### ACTIVITY
Begin at the top of the following data. Copy each line exactly until you have copied the line containing "### What did one profiled run look like?".

==== MATERIAL TO PROCESS

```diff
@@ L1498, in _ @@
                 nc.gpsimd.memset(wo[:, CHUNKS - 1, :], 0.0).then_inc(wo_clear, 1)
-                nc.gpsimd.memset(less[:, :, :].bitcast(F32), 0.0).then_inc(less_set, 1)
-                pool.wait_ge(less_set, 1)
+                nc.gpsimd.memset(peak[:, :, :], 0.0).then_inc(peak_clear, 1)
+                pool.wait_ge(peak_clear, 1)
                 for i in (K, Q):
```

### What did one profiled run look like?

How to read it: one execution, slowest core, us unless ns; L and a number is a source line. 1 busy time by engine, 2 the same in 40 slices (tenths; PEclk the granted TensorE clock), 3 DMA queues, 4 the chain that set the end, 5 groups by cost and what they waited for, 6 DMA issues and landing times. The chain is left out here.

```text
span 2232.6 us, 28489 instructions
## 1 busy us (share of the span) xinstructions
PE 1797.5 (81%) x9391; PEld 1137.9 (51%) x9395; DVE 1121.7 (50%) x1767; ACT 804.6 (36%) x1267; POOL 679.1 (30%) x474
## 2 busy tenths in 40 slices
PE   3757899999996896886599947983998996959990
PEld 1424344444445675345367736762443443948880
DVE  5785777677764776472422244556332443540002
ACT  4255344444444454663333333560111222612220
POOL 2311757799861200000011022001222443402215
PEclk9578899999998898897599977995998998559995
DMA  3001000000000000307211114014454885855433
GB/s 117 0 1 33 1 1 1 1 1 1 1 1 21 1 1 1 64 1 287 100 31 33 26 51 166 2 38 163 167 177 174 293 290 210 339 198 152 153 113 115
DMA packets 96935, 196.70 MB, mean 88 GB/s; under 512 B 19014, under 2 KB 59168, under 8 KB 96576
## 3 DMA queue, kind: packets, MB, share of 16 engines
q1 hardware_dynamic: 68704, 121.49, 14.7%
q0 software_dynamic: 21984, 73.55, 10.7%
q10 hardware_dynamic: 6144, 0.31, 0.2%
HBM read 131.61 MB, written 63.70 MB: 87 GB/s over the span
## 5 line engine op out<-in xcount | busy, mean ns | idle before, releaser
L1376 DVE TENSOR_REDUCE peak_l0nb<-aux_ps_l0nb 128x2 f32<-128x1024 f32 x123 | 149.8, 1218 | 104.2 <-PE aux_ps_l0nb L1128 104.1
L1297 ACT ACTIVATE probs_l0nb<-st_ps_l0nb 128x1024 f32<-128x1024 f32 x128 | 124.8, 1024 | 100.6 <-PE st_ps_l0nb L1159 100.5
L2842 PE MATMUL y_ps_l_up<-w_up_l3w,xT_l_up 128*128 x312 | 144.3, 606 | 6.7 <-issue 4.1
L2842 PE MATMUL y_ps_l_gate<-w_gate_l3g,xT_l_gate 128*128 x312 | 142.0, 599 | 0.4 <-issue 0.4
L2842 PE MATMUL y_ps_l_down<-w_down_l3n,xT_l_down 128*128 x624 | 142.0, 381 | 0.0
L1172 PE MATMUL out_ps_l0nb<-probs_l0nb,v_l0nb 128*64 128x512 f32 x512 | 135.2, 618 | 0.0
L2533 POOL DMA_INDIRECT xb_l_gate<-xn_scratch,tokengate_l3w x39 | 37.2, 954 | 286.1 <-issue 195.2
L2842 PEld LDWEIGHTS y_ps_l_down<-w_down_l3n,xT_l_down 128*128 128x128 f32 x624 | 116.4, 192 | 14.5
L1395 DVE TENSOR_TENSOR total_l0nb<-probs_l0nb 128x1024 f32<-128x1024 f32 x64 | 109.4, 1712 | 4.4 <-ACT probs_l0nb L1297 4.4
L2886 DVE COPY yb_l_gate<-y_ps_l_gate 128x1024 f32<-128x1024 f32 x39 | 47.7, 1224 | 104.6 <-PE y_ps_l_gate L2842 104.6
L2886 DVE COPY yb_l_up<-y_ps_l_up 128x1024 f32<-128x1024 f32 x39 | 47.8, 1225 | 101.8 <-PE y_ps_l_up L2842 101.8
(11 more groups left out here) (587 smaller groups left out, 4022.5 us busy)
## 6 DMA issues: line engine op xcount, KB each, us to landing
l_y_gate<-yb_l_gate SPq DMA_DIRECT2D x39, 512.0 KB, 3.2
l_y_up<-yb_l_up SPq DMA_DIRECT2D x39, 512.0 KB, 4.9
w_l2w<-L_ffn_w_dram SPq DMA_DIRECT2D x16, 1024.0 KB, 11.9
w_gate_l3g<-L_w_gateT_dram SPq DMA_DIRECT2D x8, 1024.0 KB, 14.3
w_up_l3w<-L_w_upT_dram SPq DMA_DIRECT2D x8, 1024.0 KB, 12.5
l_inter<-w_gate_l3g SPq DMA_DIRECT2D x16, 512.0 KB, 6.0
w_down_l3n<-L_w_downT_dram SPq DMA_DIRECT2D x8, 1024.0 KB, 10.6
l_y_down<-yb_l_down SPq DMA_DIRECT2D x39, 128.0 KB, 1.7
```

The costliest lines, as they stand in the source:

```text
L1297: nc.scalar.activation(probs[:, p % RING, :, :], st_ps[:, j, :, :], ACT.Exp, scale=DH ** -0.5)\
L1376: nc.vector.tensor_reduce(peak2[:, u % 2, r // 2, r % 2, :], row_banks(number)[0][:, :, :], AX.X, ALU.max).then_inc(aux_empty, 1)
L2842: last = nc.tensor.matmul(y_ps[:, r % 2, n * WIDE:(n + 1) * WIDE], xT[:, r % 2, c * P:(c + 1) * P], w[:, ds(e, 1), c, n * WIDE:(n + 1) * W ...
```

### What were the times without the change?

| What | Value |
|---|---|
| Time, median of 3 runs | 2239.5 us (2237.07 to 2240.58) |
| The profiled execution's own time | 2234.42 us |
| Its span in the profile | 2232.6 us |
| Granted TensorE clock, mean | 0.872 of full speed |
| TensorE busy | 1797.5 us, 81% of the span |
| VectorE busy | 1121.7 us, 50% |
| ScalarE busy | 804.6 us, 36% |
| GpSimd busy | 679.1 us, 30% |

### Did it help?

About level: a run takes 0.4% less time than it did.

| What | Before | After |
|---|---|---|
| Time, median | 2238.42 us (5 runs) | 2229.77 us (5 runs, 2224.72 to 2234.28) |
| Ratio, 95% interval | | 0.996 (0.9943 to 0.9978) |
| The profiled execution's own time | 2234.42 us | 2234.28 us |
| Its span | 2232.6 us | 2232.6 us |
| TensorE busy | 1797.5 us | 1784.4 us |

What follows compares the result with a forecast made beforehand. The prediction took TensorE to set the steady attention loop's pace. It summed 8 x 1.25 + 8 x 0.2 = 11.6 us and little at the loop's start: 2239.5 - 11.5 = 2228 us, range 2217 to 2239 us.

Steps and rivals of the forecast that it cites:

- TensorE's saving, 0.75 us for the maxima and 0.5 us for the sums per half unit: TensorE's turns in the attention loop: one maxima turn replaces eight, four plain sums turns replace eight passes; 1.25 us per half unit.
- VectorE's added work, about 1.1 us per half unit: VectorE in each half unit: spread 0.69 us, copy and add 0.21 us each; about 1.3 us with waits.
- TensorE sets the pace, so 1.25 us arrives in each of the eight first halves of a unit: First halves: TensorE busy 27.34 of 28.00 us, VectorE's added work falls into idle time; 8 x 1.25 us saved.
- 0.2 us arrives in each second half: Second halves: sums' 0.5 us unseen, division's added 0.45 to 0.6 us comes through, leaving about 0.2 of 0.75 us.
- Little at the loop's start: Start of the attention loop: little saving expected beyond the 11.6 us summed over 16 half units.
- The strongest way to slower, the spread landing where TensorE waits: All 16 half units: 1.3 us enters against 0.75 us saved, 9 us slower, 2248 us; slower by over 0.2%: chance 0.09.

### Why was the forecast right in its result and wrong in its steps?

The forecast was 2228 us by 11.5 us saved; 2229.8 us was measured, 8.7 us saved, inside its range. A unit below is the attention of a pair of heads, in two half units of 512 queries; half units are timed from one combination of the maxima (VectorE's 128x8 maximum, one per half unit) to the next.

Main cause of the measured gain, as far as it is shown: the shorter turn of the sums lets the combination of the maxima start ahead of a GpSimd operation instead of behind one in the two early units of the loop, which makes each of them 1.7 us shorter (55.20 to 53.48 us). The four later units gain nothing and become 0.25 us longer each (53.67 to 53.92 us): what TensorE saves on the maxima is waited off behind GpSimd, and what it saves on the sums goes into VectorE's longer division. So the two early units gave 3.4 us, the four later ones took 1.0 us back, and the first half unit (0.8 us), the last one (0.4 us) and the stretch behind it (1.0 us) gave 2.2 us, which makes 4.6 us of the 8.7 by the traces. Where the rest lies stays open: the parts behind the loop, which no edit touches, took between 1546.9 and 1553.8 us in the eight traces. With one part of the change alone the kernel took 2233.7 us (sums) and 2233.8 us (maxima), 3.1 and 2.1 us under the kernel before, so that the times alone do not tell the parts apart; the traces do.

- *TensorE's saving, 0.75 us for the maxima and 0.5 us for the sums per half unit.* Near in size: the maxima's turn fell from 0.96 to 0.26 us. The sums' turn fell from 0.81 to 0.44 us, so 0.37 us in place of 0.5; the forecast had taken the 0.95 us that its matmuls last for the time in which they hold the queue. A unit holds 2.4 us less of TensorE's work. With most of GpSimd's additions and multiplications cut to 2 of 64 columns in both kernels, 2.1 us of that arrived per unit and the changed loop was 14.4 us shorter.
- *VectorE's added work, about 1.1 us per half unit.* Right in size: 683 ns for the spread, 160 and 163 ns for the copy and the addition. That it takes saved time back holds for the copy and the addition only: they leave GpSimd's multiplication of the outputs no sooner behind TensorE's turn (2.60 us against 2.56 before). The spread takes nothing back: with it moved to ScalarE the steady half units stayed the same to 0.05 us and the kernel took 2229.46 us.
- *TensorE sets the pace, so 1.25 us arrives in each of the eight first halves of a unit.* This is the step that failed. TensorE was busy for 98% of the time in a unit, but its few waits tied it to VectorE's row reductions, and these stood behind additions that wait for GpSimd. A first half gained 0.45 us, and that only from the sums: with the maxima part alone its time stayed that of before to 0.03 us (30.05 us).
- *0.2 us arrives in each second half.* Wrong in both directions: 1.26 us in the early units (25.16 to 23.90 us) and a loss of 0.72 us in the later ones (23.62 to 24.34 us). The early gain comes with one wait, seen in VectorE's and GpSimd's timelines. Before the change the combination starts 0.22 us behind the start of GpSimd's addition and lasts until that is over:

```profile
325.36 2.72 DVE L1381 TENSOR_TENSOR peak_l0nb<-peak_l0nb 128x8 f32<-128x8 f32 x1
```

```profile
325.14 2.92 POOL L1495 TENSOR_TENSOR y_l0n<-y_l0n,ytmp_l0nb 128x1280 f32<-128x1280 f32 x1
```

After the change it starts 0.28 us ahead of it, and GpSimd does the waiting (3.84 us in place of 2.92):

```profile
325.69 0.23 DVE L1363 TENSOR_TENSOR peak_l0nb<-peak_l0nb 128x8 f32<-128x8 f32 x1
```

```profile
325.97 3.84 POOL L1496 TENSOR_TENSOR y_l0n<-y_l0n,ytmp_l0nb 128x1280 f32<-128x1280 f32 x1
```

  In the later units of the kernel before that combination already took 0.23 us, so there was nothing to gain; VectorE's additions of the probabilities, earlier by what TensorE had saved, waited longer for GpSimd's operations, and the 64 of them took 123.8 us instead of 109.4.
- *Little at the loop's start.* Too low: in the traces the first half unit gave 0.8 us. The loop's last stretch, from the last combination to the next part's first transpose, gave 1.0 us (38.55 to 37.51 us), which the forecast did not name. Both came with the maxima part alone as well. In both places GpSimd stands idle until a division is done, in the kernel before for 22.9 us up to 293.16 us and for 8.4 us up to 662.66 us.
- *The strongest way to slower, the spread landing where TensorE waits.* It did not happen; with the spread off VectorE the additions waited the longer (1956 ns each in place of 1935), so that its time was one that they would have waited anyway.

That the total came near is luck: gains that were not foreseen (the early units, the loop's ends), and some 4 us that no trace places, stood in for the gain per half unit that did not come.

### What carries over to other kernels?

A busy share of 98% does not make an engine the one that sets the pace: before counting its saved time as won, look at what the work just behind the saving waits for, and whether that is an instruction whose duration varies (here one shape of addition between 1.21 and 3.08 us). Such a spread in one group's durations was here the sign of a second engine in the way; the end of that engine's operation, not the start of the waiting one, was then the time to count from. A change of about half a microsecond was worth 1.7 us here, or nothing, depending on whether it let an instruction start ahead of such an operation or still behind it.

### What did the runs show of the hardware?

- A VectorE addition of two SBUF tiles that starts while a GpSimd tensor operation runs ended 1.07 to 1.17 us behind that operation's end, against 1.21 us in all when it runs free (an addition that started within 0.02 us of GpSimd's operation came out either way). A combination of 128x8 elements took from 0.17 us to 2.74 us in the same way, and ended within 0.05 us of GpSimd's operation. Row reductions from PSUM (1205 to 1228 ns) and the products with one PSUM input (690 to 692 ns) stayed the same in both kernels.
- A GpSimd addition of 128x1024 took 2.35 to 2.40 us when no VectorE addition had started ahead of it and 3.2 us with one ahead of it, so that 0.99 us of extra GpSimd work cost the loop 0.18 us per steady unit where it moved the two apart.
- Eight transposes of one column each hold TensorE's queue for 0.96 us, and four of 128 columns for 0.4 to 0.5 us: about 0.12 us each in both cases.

========

### SOLUTION FOR THIS EXERCISE
```diff
@@ L1498, in _ @@
                 nc.gpsimd.memset(wo[:, CHUNKS - 1, :], 0.0).then_inc(wo_clear, 1)
-                nc.gpsimd.memset(less[:, :, :].bitcast(F32), 0.0).then_inc(less_set, 1)
-                pool.wait_ge(less_set, 1)
+                nc.gpsimd.memset(peak[:, :, :], 0.0).then_inc(peak_clear, 1)
+                pool.wait_ge(peak_clear, 1)
                 for i in (K, Q):
```

### What did one profiled run look like?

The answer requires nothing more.